== Segment start ==
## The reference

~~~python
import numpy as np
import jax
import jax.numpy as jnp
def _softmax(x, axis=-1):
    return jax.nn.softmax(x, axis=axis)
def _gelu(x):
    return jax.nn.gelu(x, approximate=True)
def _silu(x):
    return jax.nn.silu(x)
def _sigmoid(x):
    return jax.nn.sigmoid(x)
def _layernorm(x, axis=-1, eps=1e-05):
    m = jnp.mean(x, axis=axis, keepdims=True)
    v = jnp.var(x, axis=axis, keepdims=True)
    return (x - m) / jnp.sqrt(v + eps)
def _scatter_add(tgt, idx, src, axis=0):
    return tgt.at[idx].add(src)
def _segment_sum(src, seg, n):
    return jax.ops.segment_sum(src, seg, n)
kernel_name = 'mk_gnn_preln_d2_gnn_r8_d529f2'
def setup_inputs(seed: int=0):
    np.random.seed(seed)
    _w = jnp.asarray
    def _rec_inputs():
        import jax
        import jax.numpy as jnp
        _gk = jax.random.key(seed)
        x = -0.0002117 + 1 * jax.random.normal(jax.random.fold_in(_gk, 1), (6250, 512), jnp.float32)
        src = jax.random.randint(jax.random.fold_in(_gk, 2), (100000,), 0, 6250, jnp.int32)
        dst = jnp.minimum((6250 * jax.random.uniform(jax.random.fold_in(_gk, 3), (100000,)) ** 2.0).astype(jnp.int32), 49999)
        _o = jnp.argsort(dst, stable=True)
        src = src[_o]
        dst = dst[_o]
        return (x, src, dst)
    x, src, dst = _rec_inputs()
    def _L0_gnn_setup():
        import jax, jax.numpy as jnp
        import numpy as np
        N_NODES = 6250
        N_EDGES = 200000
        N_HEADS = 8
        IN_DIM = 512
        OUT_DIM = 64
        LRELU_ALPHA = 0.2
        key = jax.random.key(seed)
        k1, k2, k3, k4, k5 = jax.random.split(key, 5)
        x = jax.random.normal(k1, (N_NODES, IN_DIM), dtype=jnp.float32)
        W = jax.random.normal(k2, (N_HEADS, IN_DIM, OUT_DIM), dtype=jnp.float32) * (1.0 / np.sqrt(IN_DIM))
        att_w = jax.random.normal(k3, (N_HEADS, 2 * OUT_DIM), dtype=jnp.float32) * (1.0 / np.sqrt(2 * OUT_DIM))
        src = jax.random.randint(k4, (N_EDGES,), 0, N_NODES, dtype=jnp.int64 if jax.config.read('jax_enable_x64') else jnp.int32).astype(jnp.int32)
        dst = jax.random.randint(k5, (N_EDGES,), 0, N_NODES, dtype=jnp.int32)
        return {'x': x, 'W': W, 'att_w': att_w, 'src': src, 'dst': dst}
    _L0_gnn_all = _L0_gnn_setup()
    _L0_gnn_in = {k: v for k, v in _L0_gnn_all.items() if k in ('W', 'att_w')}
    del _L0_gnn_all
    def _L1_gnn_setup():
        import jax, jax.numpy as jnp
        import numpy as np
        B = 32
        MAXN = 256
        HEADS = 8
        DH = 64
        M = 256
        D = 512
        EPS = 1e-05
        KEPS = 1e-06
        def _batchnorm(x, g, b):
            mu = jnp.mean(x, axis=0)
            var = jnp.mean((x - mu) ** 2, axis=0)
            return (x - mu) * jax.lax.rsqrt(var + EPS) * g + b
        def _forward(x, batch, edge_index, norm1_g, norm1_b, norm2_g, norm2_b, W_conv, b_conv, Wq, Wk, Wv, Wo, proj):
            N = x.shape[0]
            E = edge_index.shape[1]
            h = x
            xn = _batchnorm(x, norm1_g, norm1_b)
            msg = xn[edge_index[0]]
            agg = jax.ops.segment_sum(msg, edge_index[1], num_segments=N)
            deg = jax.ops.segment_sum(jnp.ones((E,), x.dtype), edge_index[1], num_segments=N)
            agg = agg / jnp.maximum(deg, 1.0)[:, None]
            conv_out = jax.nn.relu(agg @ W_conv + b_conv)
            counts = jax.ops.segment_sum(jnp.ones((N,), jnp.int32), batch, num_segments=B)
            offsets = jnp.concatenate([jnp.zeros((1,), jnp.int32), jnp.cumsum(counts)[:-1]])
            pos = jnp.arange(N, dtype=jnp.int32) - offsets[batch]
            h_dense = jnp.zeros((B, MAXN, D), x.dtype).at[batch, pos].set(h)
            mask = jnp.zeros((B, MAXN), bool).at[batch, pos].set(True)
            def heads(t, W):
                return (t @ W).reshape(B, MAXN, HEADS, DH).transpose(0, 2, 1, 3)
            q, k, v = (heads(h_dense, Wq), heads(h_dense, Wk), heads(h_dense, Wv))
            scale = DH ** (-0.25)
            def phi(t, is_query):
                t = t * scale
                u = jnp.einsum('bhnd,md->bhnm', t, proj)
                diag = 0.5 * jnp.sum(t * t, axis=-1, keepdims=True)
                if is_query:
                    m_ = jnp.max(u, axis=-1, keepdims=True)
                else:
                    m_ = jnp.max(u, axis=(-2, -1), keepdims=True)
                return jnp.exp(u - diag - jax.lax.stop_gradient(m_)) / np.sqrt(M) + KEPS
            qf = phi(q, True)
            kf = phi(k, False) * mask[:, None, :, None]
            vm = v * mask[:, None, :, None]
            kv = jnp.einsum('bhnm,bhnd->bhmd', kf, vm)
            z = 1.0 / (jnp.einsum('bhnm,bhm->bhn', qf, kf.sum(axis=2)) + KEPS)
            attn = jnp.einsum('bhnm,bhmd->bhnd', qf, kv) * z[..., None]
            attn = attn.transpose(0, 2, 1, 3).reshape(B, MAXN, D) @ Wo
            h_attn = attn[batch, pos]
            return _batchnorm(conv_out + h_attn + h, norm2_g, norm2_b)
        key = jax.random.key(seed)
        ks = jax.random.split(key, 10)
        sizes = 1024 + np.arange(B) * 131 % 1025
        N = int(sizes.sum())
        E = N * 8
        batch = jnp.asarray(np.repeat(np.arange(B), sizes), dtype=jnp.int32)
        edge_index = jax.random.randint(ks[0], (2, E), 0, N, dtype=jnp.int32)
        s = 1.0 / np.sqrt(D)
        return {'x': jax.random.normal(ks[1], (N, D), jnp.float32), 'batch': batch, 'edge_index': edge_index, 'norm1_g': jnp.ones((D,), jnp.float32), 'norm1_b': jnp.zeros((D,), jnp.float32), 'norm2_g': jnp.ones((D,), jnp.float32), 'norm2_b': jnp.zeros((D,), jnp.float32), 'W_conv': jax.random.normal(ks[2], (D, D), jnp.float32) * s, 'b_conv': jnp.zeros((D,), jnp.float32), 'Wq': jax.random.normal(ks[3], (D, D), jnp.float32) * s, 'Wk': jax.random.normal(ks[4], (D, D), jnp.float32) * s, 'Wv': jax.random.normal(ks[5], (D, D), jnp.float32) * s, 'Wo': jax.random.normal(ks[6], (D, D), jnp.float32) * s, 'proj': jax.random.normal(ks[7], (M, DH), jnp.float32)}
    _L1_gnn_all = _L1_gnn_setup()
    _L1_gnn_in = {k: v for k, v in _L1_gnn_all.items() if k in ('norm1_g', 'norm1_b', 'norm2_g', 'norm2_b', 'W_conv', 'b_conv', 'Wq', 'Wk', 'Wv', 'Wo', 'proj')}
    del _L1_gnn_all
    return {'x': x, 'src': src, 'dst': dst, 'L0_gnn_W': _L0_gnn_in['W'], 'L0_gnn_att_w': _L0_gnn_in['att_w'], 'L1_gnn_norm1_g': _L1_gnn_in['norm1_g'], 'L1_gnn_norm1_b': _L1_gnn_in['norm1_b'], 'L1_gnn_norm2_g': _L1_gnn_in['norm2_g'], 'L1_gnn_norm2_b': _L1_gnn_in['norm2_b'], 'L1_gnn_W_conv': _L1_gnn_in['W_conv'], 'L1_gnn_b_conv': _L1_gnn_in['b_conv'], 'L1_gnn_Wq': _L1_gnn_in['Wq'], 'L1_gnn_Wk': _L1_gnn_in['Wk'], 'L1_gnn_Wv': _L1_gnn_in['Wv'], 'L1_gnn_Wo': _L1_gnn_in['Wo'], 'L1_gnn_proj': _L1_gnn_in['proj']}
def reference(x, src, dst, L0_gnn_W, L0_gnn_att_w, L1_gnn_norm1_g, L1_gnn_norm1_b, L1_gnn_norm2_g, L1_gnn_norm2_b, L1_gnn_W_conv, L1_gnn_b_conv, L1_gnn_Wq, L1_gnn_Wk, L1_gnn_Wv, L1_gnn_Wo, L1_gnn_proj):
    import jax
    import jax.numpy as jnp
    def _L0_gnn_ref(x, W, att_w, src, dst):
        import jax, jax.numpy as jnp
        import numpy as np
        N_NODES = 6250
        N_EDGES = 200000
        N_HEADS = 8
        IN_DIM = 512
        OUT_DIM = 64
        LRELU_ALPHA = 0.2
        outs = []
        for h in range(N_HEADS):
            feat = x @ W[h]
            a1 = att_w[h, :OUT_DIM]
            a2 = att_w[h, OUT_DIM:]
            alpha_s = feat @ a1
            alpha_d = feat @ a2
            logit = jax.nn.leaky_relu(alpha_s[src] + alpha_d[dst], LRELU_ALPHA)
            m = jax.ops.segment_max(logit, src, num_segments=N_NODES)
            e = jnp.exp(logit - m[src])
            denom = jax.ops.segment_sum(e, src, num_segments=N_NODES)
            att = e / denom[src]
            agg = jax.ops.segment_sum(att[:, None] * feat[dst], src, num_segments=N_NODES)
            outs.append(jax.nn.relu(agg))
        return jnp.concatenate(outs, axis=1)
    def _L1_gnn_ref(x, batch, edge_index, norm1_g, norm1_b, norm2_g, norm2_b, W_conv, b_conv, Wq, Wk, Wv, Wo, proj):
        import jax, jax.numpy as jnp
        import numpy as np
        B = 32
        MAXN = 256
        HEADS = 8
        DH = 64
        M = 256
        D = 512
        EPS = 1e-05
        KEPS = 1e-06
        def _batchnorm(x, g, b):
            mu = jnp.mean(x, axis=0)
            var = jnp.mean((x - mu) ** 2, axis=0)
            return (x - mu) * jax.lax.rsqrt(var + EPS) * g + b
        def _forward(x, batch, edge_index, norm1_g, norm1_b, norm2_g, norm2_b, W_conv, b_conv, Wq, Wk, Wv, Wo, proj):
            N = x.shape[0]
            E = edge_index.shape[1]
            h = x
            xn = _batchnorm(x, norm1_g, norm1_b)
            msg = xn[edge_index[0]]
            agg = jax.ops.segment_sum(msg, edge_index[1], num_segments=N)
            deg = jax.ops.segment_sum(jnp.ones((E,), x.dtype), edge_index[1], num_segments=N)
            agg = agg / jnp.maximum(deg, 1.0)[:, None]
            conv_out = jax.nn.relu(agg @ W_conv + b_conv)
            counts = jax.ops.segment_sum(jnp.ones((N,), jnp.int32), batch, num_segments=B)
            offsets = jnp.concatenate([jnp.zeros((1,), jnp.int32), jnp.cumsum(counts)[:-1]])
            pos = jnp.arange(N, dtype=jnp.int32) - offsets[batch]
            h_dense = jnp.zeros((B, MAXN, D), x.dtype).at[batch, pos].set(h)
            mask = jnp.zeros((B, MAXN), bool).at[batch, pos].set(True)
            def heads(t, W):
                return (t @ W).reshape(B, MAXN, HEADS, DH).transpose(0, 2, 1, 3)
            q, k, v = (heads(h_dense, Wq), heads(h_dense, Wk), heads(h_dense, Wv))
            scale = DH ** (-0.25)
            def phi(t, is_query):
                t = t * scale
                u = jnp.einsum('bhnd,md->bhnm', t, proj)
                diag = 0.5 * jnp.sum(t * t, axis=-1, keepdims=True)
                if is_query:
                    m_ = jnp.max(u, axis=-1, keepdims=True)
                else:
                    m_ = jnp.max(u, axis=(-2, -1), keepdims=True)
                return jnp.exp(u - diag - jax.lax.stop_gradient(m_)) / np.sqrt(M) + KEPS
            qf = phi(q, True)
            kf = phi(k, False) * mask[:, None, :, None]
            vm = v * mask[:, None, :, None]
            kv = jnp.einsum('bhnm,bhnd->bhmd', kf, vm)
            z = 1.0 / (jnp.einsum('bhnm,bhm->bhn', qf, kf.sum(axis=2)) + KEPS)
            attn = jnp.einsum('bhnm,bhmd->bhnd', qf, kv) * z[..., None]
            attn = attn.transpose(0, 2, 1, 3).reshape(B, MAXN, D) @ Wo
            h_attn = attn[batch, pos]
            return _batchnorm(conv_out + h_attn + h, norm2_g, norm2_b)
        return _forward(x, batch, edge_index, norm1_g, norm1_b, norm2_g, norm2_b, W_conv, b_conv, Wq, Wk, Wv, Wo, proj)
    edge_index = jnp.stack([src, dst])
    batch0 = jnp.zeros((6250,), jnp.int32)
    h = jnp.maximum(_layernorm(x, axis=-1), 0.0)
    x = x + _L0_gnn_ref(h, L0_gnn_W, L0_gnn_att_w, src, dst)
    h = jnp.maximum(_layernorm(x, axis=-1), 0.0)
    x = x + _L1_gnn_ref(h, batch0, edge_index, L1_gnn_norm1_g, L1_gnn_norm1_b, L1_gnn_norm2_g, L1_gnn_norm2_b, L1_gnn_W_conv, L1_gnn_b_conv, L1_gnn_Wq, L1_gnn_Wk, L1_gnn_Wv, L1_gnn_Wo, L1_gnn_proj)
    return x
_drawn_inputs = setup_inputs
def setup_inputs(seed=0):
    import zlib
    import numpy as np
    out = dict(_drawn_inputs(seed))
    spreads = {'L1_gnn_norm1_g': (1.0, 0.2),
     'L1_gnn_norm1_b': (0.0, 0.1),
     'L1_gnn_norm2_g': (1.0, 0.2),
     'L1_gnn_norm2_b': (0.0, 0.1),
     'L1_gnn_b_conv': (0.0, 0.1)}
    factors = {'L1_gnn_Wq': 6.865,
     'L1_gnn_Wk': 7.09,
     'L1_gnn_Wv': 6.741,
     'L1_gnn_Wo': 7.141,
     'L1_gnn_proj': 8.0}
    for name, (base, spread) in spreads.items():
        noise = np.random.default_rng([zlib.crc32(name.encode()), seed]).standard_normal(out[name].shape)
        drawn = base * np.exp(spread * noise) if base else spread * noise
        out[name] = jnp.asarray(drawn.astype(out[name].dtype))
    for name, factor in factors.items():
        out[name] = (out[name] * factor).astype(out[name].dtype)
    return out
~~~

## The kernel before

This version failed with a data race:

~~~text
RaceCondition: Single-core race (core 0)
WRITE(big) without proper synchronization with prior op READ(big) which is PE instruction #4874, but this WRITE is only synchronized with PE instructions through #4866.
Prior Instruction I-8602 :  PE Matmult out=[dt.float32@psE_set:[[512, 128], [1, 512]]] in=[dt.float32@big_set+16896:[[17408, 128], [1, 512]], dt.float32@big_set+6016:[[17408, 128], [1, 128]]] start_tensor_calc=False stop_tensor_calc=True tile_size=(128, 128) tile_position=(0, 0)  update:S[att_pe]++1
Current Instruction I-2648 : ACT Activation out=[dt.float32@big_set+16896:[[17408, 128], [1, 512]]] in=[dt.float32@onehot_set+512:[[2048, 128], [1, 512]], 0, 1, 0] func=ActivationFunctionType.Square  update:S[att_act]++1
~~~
== Segment end ==
Directions for this task ▸ Copy out the entries above exactly as given, starting at the top and ending with the line containing "return tgt.at[idx].add(src)"; include both and nothing more.

Output ▸
## The reference

~~~python
import numpy as np
import jax
import jax.numpy as jnp
def _softmax(x, axis=-1):
    return jax.nn.softmax(x, axis=axis)
def _gelu(x):
    return jax.nn.gelu(x, approximate=True)
def _silu(x):
    return jax.nn.silu(x)
def _sigmoid(x):
    return jax.nn.sigmoid(x)
def _layernorm(x, axis=-1, eps=1e-05):
    m = jnp.mean(x, axis=axis, keepdims=True)
    v = jnp.var(x, axis=axis, keepdims=True)
    return (x - m) / jnp.sqrt(v + eps)
def _scatter_add(tgt, idx, src, axis=0):
    return tgt.at[idx].add(src)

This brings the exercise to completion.